Genomic selection (GS) should revolutionize the breeding of perennial tropical crops and plantation trees as it has already produced promising results in terms of an increase in the rate of genetic progress. GS will (i) enable increased selection intensity and/or a shorter generation interval by replacing all or some phenotyping by genotyping in selected breeding cycles and (ii) increase accuracy for traits that are difficult to phenotype. Overall, the main factors that affect GS accuracy have been well studied in perennial tropical crops and plantation trees. However, the level of studies on GS varied in the following species: Some, like eucalyptus and oil palm, can be considered as models for GS including an in-depth assessment of its practical potential; in others, like banana and guava, GS studies were recently initiated, while in other species, like coconut, papaya, avocado, mango, and teak, despite their economic importance, no GS study has been conducted so far.

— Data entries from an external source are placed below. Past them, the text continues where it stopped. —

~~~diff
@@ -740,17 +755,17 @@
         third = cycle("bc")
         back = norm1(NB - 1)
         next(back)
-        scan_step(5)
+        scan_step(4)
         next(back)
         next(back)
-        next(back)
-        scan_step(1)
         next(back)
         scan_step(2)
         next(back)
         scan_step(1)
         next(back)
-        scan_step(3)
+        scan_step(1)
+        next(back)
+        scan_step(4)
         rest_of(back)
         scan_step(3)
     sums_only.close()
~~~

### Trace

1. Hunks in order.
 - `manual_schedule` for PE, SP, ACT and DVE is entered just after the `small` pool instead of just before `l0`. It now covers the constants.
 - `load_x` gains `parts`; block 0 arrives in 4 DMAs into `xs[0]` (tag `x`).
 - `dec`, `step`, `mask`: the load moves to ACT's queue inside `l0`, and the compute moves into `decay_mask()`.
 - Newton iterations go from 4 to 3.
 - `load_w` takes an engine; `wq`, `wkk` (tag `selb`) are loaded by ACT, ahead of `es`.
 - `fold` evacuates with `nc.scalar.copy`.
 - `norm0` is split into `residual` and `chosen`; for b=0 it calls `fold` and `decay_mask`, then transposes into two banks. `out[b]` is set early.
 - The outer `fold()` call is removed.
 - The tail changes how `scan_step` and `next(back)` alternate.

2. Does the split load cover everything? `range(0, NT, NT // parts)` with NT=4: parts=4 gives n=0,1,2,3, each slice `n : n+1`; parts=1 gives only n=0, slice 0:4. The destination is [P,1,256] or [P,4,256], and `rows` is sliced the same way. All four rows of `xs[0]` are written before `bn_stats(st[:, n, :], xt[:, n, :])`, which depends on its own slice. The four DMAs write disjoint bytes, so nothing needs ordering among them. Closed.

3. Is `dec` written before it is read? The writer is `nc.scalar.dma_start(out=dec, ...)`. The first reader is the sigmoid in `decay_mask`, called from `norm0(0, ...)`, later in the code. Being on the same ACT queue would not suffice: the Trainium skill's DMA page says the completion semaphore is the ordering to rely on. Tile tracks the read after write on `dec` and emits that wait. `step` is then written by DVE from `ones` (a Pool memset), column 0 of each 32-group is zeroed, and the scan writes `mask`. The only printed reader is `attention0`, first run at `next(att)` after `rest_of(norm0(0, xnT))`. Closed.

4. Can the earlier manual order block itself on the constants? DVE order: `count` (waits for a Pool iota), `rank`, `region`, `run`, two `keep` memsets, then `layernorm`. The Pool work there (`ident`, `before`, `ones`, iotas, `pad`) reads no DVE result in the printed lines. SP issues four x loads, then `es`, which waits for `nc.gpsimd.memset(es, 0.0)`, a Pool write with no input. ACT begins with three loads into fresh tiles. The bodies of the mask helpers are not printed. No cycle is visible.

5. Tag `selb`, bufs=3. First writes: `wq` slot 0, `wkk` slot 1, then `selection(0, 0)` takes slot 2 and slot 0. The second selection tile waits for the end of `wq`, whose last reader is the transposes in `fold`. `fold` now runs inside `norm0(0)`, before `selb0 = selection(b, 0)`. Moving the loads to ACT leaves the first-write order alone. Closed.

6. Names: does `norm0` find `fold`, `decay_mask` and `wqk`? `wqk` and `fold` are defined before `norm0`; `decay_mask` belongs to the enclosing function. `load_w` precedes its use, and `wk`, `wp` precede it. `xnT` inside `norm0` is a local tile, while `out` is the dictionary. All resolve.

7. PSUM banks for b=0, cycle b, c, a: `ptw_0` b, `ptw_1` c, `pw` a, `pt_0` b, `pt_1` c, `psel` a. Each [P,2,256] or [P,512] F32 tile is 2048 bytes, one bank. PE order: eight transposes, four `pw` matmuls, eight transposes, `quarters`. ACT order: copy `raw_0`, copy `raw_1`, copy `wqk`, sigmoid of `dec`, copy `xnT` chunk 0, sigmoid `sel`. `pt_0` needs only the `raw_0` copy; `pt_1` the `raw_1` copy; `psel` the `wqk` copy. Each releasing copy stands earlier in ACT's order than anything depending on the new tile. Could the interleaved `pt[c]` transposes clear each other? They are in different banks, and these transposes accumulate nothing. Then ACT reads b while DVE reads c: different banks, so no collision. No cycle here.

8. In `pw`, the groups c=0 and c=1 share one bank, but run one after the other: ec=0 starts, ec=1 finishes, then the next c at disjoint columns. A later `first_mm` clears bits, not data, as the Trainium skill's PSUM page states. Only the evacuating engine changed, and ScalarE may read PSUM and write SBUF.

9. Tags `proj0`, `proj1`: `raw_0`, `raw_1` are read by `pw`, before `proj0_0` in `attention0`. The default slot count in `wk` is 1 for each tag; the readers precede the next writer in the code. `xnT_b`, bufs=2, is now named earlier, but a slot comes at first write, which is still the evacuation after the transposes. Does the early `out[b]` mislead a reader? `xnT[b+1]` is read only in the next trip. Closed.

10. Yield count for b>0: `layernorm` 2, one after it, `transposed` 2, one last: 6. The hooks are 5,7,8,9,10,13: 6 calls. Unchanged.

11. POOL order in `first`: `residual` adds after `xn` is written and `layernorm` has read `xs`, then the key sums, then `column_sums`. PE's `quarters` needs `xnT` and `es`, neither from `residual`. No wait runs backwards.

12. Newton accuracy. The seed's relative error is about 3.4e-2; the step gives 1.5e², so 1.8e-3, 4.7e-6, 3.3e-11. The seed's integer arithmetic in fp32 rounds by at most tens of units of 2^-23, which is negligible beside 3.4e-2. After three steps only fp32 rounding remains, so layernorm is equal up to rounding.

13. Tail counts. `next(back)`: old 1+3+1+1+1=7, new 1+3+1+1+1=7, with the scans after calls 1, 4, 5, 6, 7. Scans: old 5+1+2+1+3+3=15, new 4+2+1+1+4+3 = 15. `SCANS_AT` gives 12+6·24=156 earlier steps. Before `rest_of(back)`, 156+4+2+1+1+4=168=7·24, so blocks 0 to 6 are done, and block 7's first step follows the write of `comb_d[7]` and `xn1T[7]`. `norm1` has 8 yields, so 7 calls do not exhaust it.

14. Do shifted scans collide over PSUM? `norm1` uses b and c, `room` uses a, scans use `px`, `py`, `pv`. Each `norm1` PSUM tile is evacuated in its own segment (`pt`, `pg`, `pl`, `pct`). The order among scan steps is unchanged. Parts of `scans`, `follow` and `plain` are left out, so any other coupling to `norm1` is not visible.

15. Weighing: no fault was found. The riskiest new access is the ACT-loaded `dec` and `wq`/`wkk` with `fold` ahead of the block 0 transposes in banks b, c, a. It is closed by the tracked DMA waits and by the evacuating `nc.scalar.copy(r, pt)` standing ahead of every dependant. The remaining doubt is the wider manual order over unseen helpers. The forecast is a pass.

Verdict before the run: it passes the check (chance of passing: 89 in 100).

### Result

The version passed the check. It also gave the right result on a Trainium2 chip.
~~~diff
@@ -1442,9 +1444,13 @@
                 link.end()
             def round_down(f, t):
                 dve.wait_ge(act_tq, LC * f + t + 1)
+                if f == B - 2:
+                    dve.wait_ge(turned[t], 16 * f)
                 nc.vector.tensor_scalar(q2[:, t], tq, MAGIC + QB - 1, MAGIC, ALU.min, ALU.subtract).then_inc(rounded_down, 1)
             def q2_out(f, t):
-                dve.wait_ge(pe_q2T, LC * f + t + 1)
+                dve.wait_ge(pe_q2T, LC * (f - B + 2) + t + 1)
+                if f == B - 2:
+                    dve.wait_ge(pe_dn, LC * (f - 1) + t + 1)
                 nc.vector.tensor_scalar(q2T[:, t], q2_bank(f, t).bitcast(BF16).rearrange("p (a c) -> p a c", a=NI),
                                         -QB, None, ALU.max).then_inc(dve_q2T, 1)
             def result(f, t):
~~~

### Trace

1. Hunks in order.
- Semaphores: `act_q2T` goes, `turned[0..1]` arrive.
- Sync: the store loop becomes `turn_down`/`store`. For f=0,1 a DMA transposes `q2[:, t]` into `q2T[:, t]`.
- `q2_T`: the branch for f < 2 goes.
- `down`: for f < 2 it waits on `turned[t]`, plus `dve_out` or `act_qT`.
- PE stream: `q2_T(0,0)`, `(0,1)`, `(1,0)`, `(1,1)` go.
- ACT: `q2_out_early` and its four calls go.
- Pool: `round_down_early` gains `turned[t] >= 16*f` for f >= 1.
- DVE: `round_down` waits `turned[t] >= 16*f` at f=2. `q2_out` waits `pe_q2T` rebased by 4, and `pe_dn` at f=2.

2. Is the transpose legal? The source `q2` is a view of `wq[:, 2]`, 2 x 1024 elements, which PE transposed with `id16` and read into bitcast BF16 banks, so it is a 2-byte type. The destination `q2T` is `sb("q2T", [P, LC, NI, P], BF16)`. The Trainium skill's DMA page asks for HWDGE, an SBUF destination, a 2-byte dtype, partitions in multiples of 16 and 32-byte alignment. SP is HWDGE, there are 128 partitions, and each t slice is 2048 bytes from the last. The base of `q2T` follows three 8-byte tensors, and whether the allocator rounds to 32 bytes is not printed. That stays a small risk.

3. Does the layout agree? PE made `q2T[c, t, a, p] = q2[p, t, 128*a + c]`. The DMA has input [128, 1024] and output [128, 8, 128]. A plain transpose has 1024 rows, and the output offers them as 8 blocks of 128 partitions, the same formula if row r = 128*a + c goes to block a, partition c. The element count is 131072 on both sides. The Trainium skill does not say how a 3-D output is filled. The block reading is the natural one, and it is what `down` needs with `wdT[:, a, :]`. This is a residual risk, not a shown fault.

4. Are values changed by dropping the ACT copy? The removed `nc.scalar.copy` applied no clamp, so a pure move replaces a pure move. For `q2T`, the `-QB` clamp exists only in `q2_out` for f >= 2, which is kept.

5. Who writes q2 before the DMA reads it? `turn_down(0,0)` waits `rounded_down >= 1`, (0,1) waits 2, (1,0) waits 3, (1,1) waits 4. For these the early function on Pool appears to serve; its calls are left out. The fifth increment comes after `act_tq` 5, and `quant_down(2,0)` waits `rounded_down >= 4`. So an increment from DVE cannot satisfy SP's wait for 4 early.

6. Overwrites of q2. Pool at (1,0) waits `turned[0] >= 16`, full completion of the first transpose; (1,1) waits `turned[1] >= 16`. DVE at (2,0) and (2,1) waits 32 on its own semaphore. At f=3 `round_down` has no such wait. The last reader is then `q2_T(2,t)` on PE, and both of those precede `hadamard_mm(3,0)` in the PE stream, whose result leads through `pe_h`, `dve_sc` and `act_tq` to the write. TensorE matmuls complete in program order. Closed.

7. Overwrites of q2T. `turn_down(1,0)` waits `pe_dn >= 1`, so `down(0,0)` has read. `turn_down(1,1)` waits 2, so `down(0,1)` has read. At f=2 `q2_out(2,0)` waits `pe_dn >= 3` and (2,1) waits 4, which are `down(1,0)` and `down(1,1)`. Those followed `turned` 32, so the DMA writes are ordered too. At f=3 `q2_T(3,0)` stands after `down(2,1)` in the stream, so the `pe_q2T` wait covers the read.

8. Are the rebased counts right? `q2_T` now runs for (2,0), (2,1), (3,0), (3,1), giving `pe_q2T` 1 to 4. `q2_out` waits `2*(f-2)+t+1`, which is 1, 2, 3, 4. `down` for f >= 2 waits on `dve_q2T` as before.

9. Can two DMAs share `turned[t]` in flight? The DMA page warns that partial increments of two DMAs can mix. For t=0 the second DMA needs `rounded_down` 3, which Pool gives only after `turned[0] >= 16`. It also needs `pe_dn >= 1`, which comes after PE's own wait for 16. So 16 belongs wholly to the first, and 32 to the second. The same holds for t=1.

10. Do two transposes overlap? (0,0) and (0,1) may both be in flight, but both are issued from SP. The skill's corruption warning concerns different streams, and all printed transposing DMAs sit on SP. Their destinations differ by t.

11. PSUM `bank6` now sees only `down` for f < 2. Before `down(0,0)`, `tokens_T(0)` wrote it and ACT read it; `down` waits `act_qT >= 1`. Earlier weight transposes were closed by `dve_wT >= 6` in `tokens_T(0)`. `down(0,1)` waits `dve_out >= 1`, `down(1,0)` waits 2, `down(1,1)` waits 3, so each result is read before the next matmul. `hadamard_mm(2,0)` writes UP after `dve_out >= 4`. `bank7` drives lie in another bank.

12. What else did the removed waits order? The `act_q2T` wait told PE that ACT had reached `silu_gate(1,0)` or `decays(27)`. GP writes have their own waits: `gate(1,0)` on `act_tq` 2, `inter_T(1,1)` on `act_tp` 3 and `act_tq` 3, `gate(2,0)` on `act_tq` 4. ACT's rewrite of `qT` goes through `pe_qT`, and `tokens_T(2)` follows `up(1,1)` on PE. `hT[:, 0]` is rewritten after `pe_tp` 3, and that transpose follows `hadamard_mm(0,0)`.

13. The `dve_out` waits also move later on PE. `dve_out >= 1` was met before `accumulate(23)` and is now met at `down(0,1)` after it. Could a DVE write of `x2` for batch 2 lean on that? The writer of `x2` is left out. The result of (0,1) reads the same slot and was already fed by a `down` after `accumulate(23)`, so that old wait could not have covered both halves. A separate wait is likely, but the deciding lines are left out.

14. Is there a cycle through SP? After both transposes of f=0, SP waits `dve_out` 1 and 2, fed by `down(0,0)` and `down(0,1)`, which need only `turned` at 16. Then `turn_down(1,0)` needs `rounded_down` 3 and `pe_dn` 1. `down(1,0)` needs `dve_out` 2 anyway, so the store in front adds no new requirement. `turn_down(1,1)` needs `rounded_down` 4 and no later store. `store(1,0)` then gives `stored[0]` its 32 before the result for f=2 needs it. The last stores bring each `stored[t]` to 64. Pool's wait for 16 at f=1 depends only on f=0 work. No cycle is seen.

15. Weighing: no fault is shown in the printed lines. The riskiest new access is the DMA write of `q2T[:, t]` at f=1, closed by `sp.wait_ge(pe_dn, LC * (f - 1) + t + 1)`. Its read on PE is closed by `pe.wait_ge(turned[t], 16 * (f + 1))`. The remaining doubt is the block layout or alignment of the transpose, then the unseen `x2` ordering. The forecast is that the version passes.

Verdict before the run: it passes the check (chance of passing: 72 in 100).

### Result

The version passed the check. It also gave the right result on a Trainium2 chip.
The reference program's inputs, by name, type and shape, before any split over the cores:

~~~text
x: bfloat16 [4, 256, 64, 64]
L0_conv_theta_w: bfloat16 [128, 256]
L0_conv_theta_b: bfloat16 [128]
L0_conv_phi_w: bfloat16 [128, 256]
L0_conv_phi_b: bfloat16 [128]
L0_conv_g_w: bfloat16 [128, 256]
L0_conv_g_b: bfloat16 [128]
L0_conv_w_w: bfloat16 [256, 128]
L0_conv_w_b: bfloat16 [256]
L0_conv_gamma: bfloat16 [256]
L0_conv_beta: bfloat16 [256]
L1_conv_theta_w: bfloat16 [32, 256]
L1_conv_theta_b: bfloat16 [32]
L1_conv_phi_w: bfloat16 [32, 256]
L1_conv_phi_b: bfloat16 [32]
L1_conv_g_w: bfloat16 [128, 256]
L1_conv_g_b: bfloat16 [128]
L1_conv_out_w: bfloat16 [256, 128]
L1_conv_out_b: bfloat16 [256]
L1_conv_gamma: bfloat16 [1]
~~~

The results obtained in the plant and animal species where GS has been investigated to date suggest that optimal GS predictions could be achieved through joint analysis of all available information concerning genotype-to-phenotype relations, possibly including multiple omics and phenotypic data on multiple traits in several well-characterized environments, using prior information available on markers and all types of polymorphisms present in the populations concerned. For perennial crops, in which phenotyping is particularly complex and resource-consuming, there is an urgent need for increased international cooperation in the form of GS-based consortia to be able to gather such large datasets at a reasonable cost. The optimal implementation of GS will also require going beyond the standard GS technologies and methodologies used today. In particular, high-throughput phenotyping is a key approach to gathering the required amount of phenotypic data on such large populations at a reasonable rate and cost. Statistical methodologies able to handle large multidimensional heterogeneous datasets are also required, and machine learning approaches are crucial, particularly artificial neural networks.

Future GS research in tropical perennial crops and plantation trees should systematically consider the use of single-step GBLUP when phenotypic data are available on ungenotyped individuals, the use of multivariate models when the traits of interest comprise correlated traits with contrasting levels of heritability, and random regression models for longitudinal traits. Training population optimization should also be undertaken. Targeted recombinations on sites identified based on the profiles of predicted marker effects should be investigated. Furthermore, GS has the potential to make re-domestication possible as well as to boost introgression breeding.